Dataset excerpts
____________________

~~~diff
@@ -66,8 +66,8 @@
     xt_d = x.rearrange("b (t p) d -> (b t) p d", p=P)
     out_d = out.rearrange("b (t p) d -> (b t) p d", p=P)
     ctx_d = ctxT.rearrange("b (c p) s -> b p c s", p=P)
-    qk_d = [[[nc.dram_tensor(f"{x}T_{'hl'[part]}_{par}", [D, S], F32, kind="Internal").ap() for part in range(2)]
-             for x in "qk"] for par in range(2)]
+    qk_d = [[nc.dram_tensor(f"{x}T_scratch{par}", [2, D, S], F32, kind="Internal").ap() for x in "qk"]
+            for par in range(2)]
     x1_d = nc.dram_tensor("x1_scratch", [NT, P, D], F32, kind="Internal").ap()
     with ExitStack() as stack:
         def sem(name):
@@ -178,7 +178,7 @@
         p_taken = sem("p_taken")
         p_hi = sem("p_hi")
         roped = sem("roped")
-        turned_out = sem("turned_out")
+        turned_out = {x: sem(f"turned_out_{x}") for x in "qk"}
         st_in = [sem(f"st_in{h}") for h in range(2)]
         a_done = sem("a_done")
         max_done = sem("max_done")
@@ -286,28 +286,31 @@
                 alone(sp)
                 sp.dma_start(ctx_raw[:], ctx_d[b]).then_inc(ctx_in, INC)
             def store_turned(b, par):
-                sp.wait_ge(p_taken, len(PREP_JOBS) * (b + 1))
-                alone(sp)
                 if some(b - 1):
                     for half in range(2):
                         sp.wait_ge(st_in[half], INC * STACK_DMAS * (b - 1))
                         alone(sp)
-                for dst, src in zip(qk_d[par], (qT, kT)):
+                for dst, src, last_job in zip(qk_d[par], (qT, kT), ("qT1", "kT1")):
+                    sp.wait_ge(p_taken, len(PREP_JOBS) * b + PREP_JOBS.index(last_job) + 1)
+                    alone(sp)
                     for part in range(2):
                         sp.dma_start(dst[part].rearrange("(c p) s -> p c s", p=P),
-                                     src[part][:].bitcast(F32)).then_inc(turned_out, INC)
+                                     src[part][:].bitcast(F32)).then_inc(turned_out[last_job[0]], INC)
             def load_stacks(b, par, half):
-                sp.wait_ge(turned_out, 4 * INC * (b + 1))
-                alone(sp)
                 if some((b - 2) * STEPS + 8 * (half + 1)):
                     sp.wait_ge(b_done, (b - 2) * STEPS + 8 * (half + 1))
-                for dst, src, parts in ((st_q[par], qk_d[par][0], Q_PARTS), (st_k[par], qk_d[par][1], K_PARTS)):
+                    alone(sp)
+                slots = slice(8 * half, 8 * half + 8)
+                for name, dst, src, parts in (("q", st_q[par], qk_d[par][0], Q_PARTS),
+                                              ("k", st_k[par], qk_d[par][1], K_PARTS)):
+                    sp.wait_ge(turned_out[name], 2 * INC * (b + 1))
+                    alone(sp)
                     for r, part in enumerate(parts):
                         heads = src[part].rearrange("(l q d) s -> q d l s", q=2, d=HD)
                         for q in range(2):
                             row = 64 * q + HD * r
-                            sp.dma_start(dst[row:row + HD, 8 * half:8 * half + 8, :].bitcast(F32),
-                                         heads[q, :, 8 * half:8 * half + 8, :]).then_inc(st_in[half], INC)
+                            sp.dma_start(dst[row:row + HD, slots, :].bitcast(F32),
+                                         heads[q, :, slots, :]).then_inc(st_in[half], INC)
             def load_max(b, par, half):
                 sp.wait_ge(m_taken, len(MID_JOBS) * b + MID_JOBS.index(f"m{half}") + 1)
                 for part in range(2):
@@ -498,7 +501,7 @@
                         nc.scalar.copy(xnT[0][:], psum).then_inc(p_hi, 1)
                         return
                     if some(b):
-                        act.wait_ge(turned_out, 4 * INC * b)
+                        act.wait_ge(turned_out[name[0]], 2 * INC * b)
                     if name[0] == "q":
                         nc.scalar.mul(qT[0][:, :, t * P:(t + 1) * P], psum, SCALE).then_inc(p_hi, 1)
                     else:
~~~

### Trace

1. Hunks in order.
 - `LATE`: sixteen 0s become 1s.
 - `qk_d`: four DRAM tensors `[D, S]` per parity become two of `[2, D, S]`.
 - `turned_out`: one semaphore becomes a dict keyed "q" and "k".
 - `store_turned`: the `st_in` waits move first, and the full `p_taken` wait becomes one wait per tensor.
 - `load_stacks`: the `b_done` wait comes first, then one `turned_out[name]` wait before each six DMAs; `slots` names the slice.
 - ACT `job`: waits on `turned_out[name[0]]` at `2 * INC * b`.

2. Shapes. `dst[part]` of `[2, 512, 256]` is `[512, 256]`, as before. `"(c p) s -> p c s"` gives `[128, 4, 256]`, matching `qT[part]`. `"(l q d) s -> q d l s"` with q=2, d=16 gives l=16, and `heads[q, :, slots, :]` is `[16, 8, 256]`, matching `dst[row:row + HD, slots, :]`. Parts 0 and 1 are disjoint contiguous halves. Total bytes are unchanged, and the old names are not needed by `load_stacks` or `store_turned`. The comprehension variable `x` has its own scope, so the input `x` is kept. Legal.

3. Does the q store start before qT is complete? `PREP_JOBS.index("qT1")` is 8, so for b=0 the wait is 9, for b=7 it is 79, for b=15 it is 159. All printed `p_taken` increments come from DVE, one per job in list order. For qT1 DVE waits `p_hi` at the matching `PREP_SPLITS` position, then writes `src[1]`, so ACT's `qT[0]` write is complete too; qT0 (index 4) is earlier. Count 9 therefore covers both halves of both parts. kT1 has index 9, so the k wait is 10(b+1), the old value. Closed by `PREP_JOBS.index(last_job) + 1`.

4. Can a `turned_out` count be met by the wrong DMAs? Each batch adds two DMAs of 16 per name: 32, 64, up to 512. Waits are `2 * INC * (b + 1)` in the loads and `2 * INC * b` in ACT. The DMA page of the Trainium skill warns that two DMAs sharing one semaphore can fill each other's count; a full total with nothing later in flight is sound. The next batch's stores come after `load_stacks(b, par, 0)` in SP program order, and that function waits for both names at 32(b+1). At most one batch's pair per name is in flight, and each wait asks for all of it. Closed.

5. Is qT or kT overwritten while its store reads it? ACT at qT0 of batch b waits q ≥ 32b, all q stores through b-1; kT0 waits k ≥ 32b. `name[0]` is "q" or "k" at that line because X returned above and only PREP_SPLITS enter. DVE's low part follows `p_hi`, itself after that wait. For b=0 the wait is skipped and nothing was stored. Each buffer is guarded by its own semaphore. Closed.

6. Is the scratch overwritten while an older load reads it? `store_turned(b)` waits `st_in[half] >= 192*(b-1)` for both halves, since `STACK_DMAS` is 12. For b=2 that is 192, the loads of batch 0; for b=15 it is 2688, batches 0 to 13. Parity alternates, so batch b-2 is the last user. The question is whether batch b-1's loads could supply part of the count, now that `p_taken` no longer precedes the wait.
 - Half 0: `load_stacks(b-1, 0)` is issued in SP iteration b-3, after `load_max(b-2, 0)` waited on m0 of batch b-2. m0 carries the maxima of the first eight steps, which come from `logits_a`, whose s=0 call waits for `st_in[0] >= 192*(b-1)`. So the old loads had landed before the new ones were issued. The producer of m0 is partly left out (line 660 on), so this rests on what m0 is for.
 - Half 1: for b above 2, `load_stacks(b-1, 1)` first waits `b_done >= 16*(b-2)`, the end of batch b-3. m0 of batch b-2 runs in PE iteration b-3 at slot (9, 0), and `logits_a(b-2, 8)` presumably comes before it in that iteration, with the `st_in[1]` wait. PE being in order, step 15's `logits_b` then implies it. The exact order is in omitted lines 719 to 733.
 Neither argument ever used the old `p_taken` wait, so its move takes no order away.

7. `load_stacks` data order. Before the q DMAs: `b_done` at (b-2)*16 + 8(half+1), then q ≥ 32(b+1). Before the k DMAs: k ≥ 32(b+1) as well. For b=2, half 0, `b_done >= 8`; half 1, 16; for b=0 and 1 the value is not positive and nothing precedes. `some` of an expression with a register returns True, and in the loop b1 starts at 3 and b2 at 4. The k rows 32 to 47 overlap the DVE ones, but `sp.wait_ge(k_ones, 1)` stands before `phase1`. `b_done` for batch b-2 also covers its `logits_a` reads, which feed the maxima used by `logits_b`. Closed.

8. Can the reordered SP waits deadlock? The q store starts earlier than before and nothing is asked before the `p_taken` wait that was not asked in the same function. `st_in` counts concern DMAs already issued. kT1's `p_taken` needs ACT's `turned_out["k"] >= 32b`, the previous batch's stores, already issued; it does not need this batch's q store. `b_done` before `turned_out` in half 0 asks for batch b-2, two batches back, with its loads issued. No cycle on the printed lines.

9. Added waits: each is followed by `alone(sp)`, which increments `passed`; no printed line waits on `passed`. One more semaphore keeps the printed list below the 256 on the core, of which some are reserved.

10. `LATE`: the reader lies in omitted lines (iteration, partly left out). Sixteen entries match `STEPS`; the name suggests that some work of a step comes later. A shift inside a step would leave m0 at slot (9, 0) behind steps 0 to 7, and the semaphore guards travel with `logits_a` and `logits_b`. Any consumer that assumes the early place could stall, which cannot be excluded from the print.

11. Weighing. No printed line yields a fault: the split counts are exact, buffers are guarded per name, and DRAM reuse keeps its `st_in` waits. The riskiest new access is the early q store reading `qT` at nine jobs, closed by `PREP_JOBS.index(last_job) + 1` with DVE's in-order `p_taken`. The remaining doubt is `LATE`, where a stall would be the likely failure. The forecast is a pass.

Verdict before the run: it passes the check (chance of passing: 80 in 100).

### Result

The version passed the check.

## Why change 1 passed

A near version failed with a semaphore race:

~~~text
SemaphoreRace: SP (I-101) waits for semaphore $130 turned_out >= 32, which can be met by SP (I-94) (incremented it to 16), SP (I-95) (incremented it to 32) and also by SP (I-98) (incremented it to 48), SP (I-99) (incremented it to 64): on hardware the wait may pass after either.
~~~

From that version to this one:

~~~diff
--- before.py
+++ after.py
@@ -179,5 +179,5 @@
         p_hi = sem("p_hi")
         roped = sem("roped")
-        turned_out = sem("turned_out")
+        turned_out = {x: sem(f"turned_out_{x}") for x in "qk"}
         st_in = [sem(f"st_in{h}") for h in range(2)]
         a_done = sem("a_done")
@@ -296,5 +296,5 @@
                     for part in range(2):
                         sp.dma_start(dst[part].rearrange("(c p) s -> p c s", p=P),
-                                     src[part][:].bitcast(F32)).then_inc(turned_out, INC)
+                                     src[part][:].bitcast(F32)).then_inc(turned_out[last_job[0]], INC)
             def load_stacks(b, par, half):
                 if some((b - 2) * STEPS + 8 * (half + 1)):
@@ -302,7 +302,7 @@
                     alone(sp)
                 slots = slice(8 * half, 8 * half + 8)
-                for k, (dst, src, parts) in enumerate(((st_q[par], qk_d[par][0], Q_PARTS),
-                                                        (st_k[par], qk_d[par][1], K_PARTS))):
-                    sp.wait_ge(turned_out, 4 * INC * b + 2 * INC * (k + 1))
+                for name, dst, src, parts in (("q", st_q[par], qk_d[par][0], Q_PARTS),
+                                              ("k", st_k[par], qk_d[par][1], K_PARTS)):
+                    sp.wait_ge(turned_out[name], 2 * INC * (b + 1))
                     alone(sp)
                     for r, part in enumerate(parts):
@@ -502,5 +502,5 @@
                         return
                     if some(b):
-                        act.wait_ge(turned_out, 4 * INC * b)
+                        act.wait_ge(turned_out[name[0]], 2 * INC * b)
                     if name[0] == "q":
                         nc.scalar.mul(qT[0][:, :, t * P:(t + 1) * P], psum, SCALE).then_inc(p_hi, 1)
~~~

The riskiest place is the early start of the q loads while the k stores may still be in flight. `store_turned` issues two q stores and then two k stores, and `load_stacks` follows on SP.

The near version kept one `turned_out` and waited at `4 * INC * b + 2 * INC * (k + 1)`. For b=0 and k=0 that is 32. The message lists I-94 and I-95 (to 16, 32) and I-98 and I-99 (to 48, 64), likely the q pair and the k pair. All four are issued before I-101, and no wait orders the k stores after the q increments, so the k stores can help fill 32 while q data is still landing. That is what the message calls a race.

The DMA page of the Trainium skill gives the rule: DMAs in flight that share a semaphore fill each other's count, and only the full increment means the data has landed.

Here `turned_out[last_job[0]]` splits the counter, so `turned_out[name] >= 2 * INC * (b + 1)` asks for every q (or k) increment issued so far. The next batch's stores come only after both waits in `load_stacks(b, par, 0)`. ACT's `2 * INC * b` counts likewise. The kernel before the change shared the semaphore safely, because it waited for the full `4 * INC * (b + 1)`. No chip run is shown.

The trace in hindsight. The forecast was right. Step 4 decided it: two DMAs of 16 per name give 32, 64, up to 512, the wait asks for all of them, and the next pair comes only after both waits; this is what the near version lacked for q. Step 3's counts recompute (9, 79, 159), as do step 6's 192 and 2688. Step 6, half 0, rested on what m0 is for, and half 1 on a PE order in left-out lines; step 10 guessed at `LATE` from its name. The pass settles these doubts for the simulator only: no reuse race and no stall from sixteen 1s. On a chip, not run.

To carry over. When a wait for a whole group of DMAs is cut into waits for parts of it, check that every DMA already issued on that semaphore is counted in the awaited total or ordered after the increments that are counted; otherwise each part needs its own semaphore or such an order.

____________________

Prompt
Write down how many lines in the data contain "would". Add nothing else.

Solved exercise
2